The Vatican acted to mend strained relations with Ukraine on Tuesday after Pope Francis upset Kyiv by referring to Russian ultra-nationalist Darya Dugina, who was killed by a car bomb near Moscow, as an innocent victim of war.
Last week, Ukrainian Foreign Minister Dmytro Kuleba summoned the Vatican’s ambassador in Kyiv to protest, saying the pope’s words were “unfair” and had “broken Ukraine’s heart.”
That move followed sharp criticism of the pope by Ukraine’s ambassador to the Vatican, Andrii Yurash.
Francis sparked the controversy last Wednesday while speaking off script at his weekly general audience on the day Ukraine marked its independence from Soviet rule in 1991 and six months after Russian forces invaded.

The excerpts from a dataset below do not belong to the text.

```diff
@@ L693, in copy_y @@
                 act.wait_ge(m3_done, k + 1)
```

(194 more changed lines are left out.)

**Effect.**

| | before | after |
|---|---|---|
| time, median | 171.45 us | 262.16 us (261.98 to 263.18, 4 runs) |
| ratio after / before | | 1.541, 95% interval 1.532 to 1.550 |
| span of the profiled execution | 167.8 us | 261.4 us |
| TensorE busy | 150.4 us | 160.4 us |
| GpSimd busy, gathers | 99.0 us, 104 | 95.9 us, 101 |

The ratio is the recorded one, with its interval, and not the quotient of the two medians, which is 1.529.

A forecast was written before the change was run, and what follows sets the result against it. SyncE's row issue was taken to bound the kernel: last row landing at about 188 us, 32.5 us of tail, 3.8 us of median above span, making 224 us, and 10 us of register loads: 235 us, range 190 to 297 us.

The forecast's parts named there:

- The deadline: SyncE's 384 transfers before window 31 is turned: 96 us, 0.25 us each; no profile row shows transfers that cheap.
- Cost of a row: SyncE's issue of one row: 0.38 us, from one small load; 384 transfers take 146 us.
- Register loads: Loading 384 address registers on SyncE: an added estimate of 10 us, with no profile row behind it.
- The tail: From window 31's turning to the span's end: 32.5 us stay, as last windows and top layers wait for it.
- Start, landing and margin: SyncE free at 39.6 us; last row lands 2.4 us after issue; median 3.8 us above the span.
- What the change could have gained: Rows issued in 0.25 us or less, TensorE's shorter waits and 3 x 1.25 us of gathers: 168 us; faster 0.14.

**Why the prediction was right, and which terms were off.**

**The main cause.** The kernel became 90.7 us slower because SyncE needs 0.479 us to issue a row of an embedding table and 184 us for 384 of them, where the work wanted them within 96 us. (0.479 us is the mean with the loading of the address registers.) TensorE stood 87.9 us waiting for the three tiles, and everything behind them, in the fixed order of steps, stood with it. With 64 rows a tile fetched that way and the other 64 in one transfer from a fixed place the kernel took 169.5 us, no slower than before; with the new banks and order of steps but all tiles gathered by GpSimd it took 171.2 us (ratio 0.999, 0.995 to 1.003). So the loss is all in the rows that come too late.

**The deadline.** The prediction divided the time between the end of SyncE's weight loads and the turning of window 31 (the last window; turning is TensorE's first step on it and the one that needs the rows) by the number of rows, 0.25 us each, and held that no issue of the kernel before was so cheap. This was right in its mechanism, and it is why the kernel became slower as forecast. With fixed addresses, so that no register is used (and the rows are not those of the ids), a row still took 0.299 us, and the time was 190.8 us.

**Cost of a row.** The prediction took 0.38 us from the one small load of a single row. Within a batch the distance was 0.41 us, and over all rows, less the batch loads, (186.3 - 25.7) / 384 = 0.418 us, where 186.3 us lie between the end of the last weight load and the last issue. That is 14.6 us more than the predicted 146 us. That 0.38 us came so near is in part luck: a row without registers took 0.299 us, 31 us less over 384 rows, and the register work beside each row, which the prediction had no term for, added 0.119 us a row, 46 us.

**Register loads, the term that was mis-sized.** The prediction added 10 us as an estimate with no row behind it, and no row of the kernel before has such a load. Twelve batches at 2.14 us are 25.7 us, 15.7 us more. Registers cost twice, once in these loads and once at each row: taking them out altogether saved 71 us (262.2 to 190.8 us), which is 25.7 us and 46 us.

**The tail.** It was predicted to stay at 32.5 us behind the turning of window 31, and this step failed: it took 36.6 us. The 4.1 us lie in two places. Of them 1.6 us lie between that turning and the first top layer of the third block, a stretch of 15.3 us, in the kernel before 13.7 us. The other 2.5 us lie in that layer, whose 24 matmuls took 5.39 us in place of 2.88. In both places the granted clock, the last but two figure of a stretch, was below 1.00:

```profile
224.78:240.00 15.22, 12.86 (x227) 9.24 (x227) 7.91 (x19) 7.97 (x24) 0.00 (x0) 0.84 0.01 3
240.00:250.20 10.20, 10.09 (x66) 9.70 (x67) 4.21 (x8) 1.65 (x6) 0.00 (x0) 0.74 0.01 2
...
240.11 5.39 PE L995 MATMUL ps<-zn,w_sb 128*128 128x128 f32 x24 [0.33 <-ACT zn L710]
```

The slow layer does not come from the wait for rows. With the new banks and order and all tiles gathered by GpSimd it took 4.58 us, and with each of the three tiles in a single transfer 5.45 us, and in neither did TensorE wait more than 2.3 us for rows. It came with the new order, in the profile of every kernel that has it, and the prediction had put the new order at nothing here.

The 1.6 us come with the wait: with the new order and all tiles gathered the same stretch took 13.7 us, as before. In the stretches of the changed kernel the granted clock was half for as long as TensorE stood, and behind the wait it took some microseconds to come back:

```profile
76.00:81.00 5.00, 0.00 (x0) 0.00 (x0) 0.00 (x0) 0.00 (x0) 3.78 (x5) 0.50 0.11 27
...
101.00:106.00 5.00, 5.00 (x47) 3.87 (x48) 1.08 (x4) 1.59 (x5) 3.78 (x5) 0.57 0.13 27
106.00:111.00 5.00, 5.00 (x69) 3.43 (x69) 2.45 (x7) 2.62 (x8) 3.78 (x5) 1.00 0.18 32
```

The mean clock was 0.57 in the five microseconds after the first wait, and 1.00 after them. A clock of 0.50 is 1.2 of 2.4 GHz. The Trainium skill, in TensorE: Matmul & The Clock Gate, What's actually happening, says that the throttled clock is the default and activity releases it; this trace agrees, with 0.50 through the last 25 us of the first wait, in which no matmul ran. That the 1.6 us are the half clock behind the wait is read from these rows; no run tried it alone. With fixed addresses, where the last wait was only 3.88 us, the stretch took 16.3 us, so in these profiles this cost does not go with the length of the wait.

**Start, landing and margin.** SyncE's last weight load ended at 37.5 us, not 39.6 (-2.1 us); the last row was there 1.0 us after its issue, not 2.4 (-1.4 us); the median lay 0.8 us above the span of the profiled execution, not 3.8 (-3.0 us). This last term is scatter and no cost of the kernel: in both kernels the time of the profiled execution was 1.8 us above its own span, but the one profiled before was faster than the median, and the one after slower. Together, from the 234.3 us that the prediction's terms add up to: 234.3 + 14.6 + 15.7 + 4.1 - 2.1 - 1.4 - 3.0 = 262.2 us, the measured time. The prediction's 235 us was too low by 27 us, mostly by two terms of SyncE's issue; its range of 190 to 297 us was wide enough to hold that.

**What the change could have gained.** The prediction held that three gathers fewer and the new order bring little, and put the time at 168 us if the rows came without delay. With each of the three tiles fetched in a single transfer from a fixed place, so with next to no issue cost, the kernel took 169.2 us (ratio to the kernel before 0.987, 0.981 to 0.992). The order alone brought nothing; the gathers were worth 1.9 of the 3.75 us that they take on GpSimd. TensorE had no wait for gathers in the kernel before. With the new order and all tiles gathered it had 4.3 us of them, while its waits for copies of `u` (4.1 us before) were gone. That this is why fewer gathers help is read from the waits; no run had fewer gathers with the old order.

“Innocents pay for war,” Francis said in a sentence where he referred to “that poor girl thrown in the air by a bomb under the seat of a car in Moscow.”
A Vatican statement on Tuesday did not specifically mention the pope comments on Dugina but spoke of recent “public discussion about the political significance” of the pope’s comments on Ukraine.
It said they should be seen as concern for human life and “not the taking of political stands.”
Alexander Dugin, Darya’s father, has long advocated the unification of Russian-speaking and other territories in a new Russian empire that would include Ukraine.
Darya Dugina broadly supported her father’s ideas and appeared on state TV in her own right to offer support for Russia’s actions in Ukraine.
Russia blamed the August 20 killing of Dugina on Ukrainian agents, an accusation Kyiv denies.
The Vatican statement said the war was “started by the Russian Federation,” a phrase a diplomat said appeared worded to assure Kyiv that the Vatican did not put Russia and Ukraine on the same plane.
In tweets on the day the pope made his comments, Yurash, the Ukrainian envoy to the Vatican, said: “How (is it) possible to mention one of (the) ideologists of (Russian) imperialism as (an) innocent victim? ... Can’t speak in same categories about aggressor and victim, rapist and raped.”
The Vatican statement said the pope had made numerous “clear and unequivocal” condemnations of the war as one that is “morally unjustified, unacceptable, barbarous, senseless, repugnant and sacrilegious.”
In an interview with Reuters last month, Francis said he wanted to visit Kyiv but also wanted to go to Moscow, preferably first, to promote peace.